Both sides debated over whether the meaning of “and/or,” writing “insured” rather than “insured person,” and whether misplaced words such as stating “Direct Ascertained Net Loss” rather than “Direct Net Ascertained loss” created other contractual meanings. HCC attorneys tried to convince the judge that term “generated” in the policy referred to revenue that Feldstein meant to set forth “to bring into existence.”

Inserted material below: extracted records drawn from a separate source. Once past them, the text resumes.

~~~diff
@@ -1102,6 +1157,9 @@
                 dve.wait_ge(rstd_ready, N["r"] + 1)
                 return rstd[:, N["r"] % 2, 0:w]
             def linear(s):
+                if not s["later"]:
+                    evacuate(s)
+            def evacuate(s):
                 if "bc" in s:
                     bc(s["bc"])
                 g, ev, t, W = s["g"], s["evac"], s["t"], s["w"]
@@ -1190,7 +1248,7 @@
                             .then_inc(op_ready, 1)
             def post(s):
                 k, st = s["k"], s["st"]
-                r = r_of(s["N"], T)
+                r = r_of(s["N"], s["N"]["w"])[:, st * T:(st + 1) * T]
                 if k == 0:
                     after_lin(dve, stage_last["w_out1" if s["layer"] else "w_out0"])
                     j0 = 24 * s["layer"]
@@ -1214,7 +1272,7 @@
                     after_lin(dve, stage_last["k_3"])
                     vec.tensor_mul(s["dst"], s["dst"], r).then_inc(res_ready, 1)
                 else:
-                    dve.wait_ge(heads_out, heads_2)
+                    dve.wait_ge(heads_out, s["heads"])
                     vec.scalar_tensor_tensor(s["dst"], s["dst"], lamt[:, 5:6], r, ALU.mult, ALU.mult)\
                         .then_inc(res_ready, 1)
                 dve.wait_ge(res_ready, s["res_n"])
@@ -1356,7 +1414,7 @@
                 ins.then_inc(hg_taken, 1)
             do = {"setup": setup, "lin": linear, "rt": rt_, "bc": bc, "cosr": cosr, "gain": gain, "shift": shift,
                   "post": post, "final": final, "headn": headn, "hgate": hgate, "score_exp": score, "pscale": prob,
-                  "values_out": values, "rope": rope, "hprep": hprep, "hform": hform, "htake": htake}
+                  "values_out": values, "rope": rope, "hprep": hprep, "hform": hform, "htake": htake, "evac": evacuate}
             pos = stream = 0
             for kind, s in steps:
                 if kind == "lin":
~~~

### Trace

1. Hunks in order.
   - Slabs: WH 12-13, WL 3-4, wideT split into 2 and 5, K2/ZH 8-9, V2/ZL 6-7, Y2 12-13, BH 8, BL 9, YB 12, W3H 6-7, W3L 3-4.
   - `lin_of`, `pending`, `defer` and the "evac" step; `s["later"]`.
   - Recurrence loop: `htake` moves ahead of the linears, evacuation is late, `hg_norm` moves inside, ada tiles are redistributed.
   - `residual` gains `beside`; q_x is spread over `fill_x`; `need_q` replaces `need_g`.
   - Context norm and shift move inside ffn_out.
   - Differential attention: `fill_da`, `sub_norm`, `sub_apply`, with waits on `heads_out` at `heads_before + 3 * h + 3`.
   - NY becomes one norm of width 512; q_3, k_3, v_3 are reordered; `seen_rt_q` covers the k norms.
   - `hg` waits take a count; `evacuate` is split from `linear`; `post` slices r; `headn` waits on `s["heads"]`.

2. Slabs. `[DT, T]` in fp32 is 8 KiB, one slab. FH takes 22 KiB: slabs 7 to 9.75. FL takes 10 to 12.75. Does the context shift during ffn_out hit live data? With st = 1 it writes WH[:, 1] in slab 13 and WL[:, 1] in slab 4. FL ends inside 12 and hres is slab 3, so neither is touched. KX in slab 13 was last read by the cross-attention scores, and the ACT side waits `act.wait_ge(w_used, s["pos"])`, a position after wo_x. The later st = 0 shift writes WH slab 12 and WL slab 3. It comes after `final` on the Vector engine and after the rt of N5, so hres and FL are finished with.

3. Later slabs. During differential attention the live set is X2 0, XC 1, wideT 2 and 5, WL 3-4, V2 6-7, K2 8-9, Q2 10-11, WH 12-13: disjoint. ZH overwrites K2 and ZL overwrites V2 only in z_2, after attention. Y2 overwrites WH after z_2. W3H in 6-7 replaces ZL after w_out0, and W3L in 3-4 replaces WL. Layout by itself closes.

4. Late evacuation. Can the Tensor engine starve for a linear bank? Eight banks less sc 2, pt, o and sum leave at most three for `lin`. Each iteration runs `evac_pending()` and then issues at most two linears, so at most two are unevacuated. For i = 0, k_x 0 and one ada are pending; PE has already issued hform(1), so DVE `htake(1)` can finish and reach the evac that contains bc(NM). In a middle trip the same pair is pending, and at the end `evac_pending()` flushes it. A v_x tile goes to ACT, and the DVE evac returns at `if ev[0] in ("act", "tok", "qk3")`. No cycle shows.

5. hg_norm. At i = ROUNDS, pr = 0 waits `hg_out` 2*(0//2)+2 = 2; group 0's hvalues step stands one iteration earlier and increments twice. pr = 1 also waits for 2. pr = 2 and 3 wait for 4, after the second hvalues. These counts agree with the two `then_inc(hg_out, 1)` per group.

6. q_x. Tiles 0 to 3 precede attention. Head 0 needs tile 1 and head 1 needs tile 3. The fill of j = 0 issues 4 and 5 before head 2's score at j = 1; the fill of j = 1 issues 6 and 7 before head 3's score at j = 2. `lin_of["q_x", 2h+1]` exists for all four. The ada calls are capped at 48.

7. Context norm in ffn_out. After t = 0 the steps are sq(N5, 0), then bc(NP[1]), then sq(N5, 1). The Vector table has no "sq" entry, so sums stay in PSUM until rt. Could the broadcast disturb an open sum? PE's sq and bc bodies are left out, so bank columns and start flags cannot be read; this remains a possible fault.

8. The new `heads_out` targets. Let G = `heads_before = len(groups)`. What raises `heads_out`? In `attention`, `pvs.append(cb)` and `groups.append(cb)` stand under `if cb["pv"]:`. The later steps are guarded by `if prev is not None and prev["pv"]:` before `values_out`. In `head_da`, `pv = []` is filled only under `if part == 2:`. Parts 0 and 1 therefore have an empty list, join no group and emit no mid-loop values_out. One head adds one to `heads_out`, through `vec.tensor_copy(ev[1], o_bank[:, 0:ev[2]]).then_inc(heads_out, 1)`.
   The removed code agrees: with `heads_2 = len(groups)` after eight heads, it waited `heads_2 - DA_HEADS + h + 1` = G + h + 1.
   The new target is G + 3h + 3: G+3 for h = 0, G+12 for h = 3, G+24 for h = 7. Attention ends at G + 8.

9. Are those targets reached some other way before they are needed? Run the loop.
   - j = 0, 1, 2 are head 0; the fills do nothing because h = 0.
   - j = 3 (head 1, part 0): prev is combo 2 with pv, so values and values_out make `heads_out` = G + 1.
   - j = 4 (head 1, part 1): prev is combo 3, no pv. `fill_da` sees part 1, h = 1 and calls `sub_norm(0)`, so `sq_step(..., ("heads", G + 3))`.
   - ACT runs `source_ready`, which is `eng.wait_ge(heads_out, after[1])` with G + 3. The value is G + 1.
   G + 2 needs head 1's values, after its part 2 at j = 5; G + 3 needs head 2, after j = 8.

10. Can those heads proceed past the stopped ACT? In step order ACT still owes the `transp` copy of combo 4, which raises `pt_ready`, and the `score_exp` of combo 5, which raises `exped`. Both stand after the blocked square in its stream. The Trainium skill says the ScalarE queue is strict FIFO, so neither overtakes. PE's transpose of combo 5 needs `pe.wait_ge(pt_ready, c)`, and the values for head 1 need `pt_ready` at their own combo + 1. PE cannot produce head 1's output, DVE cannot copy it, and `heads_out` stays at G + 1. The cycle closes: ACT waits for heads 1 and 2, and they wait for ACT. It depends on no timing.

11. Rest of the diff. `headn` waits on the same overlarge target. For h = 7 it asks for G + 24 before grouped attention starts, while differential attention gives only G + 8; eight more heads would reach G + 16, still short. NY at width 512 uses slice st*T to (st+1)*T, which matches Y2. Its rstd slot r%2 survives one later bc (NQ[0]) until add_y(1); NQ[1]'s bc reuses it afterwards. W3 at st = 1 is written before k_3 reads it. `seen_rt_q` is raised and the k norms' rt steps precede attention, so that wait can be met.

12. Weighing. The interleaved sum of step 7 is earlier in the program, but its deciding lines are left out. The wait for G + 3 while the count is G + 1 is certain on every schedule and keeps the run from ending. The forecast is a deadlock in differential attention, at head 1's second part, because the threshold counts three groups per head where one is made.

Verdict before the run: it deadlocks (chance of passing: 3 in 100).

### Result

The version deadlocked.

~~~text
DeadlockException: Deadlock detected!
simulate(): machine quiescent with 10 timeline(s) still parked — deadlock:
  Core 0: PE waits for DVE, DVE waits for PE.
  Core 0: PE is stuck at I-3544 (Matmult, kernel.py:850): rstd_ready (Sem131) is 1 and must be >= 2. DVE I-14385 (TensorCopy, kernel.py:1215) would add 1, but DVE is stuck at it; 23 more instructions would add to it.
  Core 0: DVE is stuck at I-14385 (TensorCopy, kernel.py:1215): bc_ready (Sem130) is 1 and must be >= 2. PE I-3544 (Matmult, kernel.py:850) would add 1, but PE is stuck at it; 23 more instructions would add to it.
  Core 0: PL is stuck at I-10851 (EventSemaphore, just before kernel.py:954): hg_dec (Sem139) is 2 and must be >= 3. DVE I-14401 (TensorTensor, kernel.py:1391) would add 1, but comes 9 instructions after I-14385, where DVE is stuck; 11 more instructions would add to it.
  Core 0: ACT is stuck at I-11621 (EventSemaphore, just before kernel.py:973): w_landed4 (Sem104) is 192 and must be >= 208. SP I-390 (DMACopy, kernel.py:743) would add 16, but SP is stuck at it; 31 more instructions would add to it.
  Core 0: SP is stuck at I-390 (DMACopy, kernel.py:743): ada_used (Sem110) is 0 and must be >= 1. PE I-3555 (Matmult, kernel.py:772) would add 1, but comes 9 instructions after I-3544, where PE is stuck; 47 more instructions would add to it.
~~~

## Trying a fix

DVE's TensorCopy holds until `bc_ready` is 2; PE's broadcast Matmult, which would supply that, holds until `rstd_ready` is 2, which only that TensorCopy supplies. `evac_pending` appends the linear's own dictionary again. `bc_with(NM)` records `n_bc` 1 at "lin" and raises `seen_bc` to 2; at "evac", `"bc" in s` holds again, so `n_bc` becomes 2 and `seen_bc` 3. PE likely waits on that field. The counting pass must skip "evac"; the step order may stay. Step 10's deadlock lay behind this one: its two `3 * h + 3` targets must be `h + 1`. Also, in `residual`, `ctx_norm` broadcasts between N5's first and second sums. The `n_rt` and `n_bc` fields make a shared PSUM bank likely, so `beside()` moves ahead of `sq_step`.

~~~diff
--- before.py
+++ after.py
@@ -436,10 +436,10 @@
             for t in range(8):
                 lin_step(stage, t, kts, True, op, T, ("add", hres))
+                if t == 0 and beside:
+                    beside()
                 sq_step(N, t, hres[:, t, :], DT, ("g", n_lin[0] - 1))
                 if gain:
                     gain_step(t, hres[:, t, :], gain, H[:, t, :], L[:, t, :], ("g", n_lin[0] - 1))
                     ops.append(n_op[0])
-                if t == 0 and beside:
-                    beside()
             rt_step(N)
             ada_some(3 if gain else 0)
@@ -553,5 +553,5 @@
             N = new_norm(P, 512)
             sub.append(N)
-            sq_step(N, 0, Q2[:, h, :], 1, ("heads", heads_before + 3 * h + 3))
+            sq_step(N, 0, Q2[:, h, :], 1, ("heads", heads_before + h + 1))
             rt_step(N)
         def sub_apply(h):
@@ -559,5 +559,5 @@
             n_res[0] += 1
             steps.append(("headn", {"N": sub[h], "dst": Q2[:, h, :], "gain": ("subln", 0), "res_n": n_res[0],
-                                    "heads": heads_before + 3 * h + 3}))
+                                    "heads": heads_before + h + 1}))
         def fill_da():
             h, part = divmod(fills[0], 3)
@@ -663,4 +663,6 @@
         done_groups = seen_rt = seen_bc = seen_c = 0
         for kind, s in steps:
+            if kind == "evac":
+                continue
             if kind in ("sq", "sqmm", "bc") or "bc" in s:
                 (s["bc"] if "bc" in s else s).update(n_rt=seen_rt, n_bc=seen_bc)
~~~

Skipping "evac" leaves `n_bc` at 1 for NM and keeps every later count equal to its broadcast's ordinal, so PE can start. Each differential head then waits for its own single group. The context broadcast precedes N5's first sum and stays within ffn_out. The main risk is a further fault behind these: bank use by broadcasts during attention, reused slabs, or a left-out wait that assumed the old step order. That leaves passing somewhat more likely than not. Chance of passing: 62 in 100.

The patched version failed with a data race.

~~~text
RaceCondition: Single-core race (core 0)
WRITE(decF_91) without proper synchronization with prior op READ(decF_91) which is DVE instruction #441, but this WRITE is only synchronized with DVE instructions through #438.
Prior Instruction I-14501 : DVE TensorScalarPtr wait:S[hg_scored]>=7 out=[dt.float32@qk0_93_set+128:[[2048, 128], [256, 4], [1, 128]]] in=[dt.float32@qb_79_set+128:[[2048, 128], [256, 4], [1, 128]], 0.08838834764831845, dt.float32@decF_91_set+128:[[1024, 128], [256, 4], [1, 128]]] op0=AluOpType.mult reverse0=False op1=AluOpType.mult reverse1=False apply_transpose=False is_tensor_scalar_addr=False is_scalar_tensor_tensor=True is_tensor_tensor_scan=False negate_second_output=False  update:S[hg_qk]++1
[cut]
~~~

Ultimately, in a 52-page ruling issued Wednesday in U.S. District Court Southern District of New York, Judge Paul Engelmayer sided with Roc Nation finding it “complied with the overwhelming majority of HCC’s requests, and offered reasonable justifications when it failed to do so.” Engelmayer said he found Roc Nation submitted extensive information in response to HCC’s “unreasonably broad” requests and had “only drawn the line when the requests [were] overtly irrelevant or not reasonably-tailored. He also said that term “generated” referred to revenue that was generated and was not a “forward looking” meaning.

Engelmayer ruled that HCC must pay Roc Nation a $12,529,222 policy amount, minus any money generated by Feldstein while he was alive and performing services through December 22, 2017. Engelmayer, however, denied that any post-death revenue from artists formerly associated with Feldstein or CAM needed to taken into account.

“Cases against insurance companies are complex and fact intensive,” says Scott Zolke, a partner at Loeb & Loeb, not affiliated with the case. “It is incumbent upon the insurance company to say precisely what they’re covering, as opposed to using terms that can be interpreted a couple of different ways. And this was an instance where when you look at these terms that I want to say were conflicting, it clearly created an ambiguity, and that ambiguity is going to every time be interpreted against the insurance company and in favor of the insured.”

“It is of paramount importance to specifically and clearly say what you’re insuring…. It underscores the importance of actually reading what you’re signing. A typo leaves us with ambiguity and ambiguity leads to litigation…. If you don’t define precisely what you are insuring, then you’re leaving yourself subject to a differing view.”

Attorneys for Roc Nation and HCC did not respond to request for comment.